Hodge decomposition for elliptic complexes over unital $C^*$-algebras

TL;DR

This paper extends Hodge theory to elliptic complexes over unital $C^*$-algebras, establishing a decomposition for cohomology groups of certain self-adjoint complexes of pre-Hilbert modules.

Contribution

It introduces the class of self-adjoint parametrix possessing complexes and proves Hodge decomposition for them, generalizing classical results to $C^*$-algebra settings.

Findings

Cohomology groups are pre-Hilbert $A$-modules with canonical quotient structures.

Hodge decomposition holds for these complexes under certain closed image conditions.

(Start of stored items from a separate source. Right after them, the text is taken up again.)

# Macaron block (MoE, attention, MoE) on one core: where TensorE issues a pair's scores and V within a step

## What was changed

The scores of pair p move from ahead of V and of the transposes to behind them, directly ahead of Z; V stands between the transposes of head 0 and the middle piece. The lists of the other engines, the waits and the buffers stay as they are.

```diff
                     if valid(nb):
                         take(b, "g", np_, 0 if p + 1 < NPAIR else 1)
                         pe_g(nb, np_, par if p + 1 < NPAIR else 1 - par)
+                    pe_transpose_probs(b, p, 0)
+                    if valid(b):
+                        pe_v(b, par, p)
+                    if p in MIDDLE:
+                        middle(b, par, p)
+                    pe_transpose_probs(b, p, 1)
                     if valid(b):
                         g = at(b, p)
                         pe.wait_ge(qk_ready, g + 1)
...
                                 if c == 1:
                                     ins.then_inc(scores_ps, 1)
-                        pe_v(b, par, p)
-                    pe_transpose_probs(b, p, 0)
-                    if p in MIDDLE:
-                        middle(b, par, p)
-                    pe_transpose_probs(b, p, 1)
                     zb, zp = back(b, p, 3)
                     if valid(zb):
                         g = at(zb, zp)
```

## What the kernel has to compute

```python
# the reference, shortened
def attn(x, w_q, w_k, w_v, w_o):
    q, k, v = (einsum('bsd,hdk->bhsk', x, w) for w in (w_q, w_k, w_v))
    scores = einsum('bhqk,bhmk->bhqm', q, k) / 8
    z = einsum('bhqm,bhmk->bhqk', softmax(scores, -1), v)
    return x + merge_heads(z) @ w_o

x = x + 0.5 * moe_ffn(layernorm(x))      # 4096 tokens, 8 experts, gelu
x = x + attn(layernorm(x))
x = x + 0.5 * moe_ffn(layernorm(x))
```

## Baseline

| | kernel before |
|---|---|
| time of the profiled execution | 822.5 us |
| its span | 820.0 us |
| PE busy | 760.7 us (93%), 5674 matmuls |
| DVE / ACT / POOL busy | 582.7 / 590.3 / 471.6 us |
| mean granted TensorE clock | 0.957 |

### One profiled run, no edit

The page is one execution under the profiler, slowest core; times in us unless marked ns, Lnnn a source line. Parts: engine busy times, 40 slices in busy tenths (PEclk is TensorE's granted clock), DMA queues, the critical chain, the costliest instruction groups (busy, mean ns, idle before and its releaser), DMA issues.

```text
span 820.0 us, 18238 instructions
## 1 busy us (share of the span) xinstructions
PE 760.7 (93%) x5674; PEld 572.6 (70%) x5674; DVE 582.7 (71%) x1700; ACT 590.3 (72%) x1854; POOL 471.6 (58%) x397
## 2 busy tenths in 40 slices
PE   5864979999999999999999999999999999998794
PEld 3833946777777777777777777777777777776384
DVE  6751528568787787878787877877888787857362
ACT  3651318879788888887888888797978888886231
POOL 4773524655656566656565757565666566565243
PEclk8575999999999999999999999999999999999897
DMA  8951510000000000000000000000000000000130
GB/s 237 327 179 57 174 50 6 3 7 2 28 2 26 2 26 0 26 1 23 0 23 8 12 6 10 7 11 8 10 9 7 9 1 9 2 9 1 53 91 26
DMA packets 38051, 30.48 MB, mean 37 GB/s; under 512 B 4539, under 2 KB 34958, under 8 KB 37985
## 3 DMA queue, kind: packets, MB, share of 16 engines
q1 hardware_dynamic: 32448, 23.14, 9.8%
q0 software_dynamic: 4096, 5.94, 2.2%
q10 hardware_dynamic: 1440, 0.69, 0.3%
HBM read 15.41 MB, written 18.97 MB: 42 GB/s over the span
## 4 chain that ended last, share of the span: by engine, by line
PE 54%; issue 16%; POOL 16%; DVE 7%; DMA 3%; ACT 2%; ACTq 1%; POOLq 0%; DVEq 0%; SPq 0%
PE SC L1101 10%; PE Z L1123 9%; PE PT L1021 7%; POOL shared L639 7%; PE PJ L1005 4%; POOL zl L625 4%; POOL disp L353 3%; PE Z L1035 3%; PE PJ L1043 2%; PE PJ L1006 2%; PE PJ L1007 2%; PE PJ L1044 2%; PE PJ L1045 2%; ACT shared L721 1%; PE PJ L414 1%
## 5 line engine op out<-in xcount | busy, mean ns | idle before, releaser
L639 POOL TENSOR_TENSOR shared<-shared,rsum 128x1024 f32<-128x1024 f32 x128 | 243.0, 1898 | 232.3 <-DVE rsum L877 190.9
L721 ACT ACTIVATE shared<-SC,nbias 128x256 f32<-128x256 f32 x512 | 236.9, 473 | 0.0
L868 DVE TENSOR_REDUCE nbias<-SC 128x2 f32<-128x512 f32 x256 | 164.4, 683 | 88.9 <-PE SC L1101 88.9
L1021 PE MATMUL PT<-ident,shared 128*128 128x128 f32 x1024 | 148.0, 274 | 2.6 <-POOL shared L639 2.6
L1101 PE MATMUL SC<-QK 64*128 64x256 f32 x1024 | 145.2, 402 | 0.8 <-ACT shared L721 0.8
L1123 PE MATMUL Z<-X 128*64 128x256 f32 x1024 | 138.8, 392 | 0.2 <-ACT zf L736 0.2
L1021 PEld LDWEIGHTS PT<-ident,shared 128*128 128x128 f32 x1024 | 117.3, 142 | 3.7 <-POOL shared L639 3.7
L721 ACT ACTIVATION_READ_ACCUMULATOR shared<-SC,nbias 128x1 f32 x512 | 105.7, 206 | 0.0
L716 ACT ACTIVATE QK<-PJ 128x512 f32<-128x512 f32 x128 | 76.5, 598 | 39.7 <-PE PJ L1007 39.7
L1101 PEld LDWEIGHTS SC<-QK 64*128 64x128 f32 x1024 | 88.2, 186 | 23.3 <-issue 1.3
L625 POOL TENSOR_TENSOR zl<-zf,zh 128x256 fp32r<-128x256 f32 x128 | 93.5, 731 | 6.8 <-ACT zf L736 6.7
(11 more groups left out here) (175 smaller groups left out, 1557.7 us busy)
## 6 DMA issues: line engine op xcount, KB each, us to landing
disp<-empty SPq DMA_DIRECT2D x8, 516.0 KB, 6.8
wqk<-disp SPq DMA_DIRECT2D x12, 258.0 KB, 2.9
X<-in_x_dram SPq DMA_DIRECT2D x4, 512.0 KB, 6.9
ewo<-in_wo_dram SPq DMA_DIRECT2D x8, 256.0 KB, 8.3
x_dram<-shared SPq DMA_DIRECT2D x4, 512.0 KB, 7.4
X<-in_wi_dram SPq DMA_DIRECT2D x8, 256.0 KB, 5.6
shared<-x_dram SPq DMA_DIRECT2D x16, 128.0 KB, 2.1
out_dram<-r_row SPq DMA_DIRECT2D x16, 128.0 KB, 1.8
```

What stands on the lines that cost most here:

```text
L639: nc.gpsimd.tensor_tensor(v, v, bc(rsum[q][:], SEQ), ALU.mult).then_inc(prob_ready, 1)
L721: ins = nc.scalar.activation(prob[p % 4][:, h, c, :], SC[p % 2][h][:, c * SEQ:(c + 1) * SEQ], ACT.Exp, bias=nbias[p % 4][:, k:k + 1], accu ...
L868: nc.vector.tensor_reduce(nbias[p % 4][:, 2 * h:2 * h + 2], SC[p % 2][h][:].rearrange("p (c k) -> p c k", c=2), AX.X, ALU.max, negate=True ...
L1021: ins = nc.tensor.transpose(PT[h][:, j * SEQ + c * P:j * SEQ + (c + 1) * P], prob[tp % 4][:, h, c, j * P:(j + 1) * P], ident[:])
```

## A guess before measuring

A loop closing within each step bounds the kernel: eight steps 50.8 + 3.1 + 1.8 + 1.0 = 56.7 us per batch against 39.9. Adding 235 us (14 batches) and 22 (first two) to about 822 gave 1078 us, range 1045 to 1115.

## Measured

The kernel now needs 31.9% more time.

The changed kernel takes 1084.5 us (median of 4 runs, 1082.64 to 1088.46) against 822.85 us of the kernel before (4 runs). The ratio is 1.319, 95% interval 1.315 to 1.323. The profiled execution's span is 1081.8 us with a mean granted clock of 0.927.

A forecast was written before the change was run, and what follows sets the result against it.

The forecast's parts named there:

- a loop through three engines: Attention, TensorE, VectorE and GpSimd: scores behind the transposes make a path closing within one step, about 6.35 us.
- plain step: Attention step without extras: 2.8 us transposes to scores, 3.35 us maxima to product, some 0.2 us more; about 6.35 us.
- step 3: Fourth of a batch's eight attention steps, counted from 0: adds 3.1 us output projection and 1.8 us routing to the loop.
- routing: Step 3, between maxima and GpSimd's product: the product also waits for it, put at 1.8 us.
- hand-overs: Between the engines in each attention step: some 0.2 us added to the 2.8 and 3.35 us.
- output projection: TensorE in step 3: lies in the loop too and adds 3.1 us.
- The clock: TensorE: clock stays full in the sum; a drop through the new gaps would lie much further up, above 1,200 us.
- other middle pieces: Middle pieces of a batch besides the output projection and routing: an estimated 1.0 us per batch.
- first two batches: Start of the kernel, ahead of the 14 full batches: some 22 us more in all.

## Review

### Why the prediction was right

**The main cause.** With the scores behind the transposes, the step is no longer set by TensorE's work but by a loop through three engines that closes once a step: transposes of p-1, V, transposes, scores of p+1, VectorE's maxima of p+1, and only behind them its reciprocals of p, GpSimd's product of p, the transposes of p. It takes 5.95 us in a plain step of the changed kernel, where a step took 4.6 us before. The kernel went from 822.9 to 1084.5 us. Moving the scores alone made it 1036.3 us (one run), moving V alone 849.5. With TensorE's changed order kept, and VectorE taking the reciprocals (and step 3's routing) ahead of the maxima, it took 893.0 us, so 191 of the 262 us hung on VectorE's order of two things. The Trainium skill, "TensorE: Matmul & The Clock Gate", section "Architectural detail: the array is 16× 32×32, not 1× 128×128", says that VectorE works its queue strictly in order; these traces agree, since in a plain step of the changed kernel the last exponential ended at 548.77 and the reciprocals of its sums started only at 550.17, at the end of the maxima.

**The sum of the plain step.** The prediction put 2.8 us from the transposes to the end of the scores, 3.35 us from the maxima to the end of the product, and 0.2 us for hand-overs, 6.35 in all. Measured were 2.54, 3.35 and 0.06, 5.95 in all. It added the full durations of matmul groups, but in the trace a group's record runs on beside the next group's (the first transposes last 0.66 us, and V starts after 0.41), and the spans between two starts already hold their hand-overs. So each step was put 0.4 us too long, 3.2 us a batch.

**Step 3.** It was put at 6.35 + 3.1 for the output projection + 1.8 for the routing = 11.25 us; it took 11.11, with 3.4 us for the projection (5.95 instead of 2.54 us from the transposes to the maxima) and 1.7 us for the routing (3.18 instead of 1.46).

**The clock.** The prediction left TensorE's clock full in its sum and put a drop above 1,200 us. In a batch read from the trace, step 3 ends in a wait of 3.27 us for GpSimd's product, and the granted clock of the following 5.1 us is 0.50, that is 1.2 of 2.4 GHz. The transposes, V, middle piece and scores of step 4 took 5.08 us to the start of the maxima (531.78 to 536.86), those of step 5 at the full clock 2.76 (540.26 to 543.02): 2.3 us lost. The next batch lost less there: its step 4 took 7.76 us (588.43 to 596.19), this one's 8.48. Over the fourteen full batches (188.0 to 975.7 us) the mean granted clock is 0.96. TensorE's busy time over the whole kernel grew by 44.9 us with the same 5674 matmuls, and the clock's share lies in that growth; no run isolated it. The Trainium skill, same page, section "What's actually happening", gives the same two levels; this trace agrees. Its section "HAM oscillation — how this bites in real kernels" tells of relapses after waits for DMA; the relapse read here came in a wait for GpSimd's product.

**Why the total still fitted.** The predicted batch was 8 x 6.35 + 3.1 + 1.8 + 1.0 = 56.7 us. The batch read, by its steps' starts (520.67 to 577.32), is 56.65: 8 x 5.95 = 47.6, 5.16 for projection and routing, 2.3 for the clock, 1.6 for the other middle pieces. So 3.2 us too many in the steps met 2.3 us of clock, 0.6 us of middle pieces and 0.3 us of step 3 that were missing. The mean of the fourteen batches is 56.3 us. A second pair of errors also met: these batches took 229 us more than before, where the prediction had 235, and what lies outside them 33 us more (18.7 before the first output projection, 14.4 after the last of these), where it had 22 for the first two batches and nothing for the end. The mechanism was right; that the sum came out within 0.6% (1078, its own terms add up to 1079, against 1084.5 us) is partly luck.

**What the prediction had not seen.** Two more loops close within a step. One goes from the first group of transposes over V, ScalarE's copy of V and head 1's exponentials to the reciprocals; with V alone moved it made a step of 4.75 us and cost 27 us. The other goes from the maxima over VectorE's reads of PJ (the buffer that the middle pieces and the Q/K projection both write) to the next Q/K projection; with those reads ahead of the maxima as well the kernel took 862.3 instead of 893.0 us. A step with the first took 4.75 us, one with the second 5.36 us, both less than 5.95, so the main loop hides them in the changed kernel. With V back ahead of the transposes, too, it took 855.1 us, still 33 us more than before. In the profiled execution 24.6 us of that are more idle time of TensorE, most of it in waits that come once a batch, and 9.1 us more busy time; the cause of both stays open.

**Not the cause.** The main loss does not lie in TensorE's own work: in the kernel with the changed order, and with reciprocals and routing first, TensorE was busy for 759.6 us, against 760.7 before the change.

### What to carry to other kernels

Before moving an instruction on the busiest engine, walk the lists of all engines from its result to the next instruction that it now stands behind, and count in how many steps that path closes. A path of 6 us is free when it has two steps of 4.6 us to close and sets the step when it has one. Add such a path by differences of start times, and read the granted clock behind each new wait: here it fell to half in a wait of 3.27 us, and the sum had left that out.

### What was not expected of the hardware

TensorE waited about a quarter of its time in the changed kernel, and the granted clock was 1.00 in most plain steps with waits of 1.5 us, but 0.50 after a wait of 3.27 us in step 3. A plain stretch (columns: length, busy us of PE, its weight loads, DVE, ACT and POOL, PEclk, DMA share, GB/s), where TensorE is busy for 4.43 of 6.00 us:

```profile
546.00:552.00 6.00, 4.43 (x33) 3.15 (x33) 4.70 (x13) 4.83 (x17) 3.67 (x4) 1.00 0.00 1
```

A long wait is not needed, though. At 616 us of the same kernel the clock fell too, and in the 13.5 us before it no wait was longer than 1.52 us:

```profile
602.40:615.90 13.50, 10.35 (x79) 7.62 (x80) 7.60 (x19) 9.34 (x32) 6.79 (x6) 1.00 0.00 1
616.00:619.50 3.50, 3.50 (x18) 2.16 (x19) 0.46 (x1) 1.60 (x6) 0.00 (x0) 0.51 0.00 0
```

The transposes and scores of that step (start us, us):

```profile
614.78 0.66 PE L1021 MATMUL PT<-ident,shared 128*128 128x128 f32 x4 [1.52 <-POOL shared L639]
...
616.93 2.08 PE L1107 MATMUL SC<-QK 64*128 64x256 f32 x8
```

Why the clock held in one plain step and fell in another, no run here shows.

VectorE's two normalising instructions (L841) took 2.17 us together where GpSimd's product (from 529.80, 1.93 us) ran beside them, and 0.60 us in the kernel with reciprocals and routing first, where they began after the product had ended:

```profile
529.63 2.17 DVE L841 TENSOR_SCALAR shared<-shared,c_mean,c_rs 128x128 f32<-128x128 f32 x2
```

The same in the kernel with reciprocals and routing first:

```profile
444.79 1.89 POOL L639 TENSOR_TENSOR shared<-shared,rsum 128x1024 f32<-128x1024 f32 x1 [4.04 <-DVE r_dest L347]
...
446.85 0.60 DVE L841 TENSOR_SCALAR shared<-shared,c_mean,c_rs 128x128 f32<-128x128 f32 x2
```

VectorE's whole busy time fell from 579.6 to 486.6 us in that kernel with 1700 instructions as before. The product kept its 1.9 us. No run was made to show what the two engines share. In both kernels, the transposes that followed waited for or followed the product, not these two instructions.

Elliptic complexes of differential operators on $A$-Hilbert bundles satisfy these conditions on compact manifolds.

Abstract

For a certain class of complexes of pre-Hilbert $A$-modules, we prove that their cohomology groups equipped with a canonical quotient structure are again pre-Hilbert $A$-modules and derive the Hodge decomposition for them. We call these complexes self-adjoint parametrix possessing. We show that $A$-elliptic complexes of differential operator acting on sections of finitely generated projective $A$-Hilbert bundles over compact manifolds have this property if the images of certain extensions of their Laplacians are closed.